**What to work on**
The word "scale" occurs in some lines of the listing. Copy those lines.

↓

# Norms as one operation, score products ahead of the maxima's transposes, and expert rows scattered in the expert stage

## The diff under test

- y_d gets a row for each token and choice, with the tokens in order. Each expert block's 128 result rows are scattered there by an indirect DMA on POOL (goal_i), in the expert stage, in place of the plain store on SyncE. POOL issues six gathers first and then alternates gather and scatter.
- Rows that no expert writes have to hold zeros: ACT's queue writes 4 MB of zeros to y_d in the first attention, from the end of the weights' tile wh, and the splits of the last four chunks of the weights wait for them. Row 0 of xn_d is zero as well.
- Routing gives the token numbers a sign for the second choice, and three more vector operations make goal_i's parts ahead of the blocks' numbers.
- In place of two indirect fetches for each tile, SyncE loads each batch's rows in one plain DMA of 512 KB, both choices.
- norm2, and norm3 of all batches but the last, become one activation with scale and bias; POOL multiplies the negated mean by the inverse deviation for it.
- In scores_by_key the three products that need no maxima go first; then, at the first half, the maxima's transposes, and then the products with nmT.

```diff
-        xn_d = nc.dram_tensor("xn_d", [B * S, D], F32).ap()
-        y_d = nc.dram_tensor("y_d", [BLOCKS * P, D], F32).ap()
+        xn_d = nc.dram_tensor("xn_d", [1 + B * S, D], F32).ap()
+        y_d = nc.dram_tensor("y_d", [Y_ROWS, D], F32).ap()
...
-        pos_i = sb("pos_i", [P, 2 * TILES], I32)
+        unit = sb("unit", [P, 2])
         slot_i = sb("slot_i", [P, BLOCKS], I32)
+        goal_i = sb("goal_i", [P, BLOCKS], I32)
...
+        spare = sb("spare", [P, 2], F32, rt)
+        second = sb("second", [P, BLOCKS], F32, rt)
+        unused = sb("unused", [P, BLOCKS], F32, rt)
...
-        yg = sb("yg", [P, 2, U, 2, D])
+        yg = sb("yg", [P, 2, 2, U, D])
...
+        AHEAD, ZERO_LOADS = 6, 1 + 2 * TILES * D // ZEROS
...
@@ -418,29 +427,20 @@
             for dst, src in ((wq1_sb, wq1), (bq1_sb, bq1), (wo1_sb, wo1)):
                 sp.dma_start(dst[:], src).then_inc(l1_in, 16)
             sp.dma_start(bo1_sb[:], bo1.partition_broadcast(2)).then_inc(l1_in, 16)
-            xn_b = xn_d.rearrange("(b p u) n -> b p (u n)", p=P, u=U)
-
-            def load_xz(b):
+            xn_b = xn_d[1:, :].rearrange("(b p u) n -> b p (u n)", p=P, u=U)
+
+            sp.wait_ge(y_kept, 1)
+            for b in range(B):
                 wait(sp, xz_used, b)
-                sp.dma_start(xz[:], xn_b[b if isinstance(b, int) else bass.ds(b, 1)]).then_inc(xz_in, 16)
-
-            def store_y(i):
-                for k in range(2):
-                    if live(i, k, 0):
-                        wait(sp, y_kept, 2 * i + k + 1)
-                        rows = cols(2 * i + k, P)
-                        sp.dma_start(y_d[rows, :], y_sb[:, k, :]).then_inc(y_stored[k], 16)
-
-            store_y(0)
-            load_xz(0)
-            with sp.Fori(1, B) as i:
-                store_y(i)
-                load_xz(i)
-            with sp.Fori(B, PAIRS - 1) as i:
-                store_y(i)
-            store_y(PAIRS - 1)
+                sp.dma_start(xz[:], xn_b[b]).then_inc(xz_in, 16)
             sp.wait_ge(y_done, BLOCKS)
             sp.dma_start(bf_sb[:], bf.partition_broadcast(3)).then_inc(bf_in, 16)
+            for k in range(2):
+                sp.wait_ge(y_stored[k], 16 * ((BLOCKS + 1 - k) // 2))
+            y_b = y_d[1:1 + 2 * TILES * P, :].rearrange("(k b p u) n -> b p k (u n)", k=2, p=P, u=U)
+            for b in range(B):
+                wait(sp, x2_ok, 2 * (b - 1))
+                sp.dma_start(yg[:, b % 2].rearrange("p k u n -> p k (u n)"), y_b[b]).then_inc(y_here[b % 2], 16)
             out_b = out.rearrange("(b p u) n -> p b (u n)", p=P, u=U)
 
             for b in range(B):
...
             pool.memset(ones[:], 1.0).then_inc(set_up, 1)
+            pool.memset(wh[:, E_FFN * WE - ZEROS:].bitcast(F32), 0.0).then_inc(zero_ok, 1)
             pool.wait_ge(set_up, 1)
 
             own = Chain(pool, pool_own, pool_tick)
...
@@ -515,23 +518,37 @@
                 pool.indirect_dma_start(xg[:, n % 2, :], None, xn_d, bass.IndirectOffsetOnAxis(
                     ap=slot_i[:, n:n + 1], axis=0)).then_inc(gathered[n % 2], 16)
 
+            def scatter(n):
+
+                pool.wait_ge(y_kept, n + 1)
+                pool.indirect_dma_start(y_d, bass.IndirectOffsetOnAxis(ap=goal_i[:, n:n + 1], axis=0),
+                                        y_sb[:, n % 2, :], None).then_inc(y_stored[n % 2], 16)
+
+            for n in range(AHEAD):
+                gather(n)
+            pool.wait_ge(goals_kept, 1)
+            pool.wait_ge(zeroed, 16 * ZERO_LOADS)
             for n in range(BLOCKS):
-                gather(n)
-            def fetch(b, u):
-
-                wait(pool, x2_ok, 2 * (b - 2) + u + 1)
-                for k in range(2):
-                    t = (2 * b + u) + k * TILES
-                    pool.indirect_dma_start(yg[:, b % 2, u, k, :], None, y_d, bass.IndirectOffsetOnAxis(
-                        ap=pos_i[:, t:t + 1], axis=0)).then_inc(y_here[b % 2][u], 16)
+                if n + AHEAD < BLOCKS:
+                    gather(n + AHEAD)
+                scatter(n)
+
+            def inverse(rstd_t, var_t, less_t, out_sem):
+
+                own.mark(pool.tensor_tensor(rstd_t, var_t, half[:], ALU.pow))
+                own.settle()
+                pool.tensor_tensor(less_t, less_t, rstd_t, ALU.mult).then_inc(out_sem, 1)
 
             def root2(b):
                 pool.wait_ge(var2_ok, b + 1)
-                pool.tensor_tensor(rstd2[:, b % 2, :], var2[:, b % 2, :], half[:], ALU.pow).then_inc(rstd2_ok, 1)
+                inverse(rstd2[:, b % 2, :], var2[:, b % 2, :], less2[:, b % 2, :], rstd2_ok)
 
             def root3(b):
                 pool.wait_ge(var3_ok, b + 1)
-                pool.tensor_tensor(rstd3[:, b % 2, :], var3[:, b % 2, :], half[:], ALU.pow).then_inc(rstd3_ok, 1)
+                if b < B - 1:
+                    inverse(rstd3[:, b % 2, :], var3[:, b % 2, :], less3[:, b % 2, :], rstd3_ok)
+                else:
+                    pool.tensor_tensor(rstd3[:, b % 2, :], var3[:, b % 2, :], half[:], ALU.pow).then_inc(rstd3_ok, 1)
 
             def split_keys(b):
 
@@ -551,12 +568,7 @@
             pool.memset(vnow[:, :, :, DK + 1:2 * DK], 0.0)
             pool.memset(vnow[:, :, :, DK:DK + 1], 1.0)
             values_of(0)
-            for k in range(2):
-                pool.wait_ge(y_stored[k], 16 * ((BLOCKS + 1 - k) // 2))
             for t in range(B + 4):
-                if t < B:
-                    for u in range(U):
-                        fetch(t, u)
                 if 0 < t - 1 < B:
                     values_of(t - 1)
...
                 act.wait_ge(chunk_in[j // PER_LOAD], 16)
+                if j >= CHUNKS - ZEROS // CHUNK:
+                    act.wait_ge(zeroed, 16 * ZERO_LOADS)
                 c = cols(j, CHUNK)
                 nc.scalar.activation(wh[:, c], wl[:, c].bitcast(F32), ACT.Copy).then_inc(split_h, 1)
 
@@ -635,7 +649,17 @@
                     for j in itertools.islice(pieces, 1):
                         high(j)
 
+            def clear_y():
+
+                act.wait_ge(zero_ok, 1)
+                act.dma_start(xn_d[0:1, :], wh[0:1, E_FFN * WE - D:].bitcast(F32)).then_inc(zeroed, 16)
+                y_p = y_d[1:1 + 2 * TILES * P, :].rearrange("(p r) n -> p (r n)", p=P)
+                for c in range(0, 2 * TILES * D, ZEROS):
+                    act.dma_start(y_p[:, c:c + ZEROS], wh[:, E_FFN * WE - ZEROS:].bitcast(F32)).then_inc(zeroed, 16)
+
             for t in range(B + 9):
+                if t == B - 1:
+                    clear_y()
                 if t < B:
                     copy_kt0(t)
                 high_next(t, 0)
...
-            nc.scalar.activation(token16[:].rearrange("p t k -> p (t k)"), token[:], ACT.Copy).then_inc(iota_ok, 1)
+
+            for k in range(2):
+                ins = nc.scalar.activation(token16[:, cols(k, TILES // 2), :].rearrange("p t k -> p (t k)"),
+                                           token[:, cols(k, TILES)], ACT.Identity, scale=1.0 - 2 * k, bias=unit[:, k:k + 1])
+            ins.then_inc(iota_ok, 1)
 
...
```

↑

**Result**
- norm2, and norm3 of all batches but the last, become one activation with scale and bias; POOL multiplies the negated mean by the inverse deviation for it.
+                                           token[:, cols(k, TILES)], ACT.Identity, scale=1.0 - 2 * k, bias=unit[:, k:k + 1])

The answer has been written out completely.